Libo Zhang

Other people with similar names: Libo Zhang


2026

Although speculative decoding is widely used to accelerate Vision-Language Models (VLMs) inference, it faces severe performance collapse when applied to Video Large Language Models (Vid-LLMs). The draft model typically falls into the trap of attention dilution and negative visual gain due to key-value cache explosion and context window mismatches. We observe a visual semantic internalization phenomenon in Vid-LLMs, indicating that critical visual semantics are implicitly encoded into text hidden states during deep-layer interactions, which renders raw visual inputs structurally redundant during deep inference. To address this, we propose the Sparrow framework, which first utilizes visually-aware text-anchored window attention via hidden state reuse to fully offload visual computation to the target model, and leverages intermediate-layer visual state bridging to train the draft model with semantic-rich intermediate states, thereby filtering out low-level visual noise. Additionally, a multi-token prediction strategy is introduced to bridge the training-inference distribution shift.
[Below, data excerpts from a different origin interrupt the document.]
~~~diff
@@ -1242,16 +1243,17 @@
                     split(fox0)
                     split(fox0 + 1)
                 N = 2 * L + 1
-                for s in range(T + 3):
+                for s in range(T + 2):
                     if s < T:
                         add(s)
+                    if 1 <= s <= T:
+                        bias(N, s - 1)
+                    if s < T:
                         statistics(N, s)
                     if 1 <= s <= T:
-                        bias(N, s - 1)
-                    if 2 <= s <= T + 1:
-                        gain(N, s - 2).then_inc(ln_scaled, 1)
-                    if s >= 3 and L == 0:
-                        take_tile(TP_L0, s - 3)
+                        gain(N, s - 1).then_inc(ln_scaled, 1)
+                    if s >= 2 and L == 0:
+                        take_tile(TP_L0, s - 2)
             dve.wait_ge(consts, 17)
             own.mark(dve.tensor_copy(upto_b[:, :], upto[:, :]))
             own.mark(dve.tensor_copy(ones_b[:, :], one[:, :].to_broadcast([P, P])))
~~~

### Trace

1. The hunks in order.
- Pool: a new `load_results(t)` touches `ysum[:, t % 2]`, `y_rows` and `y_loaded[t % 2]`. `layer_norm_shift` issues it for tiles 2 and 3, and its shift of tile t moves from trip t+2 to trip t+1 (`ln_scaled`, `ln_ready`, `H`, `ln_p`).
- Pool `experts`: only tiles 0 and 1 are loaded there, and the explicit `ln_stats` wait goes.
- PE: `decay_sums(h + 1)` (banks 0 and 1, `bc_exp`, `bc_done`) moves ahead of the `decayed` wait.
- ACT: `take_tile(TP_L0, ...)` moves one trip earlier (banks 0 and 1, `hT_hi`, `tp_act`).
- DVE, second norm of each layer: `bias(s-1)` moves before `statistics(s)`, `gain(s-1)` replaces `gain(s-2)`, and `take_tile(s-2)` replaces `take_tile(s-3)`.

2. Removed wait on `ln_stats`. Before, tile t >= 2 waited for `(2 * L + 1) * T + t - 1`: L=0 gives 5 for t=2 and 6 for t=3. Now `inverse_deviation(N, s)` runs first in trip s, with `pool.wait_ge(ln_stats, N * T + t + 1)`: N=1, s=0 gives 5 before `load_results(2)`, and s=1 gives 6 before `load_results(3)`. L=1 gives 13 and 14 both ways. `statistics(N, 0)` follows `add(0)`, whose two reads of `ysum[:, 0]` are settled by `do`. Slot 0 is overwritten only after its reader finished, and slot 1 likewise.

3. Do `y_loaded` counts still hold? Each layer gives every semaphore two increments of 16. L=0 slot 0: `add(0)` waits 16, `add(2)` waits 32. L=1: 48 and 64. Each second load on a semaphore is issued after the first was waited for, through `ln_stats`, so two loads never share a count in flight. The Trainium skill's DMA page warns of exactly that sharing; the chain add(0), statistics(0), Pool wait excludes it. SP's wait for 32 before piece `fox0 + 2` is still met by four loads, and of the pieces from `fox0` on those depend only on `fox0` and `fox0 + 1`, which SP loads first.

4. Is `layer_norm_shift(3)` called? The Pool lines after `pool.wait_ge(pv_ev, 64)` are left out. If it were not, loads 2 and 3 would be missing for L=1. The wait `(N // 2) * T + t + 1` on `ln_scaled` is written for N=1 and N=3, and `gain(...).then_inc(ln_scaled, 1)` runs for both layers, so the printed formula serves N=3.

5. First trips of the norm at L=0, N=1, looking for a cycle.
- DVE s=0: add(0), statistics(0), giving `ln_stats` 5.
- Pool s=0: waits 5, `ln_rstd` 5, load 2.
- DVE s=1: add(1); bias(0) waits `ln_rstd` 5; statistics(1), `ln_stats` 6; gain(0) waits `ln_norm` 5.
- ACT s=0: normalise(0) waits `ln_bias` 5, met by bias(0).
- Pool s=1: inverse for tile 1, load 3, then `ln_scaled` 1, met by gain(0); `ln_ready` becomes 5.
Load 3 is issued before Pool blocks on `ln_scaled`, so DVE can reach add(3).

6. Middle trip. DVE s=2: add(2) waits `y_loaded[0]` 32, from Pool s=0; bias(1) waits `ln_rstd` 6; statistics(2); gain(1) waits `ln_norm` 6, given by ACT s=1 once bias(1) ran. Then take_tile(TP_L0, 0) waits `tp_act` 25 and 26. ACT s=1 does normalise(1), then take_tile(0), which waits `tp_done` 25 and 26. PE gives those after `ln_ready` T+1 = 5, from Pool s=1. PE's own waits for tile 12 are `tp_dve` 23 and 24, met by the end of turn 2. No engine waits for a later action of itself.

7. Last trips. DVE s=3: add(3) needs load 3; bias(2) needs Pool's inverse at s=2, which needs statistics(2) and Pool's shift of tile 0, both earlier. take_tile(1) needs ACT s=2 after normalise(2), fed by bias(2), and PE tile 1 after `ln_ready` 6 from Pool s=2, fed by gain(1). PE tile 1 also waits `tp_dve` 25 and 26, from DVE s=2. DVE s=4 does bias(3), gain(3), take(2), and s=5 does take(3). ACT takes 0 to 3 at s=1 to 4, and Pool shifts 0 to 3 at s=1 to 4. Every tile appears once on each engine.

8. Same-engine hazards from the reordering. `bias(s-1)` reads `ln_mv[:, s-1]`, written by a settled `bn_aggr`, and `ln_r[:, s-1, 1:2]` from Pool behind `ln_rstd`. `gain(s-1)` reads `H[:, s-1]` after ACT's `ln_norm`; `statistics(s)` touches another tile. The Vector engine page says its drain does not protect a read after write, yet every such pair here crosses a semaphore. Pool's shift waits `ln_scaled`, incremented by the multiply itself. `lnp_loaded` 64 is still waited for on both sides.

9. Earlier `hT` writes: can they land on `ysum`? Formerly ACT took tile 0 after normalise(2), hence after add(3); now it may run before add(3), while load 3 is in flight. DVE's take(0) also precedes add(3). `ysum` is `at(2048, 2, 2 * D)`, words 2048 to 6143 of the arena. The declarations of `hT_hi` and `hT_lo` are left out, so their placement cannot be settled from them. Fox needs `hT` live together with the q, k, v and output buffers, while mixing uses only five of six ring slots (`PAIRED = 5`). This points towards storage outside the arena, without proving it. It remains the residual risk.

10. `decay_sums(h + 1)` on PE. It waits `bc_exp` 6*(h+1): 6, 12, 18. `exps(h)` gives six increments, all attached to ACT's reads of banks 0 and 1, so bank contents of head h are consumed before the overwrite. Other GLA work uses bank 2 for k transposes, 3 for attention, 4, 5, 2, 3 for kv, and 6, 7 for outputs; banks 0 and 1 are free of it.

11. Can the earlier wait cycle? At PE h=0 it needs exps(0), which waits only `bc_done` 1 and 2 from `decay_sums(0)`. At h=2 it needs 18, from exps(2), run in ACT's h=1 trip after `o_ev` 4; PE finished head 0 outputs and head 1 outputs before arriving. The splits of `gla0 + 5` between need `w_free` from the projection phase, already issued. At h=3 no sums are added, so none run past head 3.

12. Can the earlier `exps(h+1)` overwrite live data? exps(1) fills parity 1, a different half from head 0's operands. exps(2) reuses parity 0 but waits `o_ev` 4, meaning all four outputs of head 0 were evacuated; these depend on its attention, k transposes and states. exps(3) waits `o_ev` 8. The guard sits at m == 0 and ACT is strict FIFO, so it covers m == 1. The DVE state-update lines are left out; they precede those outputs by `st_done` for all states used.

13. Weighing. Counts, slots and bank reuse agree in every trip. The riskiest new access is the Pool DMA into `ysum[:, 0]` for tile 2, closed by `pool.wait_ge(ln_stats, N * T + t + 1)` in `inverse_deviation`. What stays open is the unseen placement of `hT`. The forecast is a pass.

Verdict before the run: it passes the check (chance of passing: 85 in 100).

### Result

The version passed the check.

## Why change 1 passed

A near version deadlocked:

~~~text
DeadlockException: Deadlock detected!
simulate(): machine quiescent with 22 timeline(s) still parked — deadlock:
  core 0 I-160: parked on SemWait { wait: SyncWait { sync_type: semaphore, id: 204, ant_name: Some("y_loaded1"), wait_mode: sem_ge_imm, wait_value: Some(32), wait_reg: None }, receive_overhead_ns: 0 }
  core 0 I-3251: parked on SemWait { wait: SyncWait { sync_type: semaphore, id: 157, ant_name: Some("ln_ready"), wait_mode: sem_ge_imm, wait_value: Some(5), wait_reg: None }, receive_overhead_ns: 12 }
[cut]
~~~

Experiments show that Sparrow achieves an average speedup of 2.82x even with 25k visual tokens, effectively resolving the performance degradation in long sequences and offering a practical solution for real-time long video tasks.

2025

With the continuous advancement in the performance of large language models (LLMs), their demand for computational resources and memory has significantly increased, which poses major challenges for efficient inference on consumer-grade devices and legacy servers. These devices typically feature relatively weaker GPUs and stronger CPUs. Although techniques such as parameter offloading and partial offloading can alleviate GPU memory pressure to some extent, their effectiveness is limited due to communication latency and suboptimal hardware resource utilization. To address this issue, we propose Dovetail—a lossless inference acceleration method that leverages the complementary characteristics of heterogeneous devices and the advantages of speculative decoding. Dovetail deploys a draft model on the GPU to perform preliminary predictions, while a target model running on the CPU validates these outputs. By reducing the granularity of data transfer, Dovetail significantly minimizes communication overhead. To further improve efficiency, we optimize the draft model specifically for heterogeneous hardware environments by reducing the number of draft tokens to lower parallel verification latency, increasing model depth to enhance predictive capabilities, and introducing a Dynamic Gating Fusion (DGF) mechanism to improve the integration of feature and embedding information. We conduct comprehensive evaluations of Dovetail across various consumer-grade GPUs, covering multiple tasks and mainstream models. Experimental results on 13B models demonstrate that Dovetail achieves inference speedups ranging from 1.79× to 10.1× across different devices, while maintaining consistency and stability in the distribution of generated texts.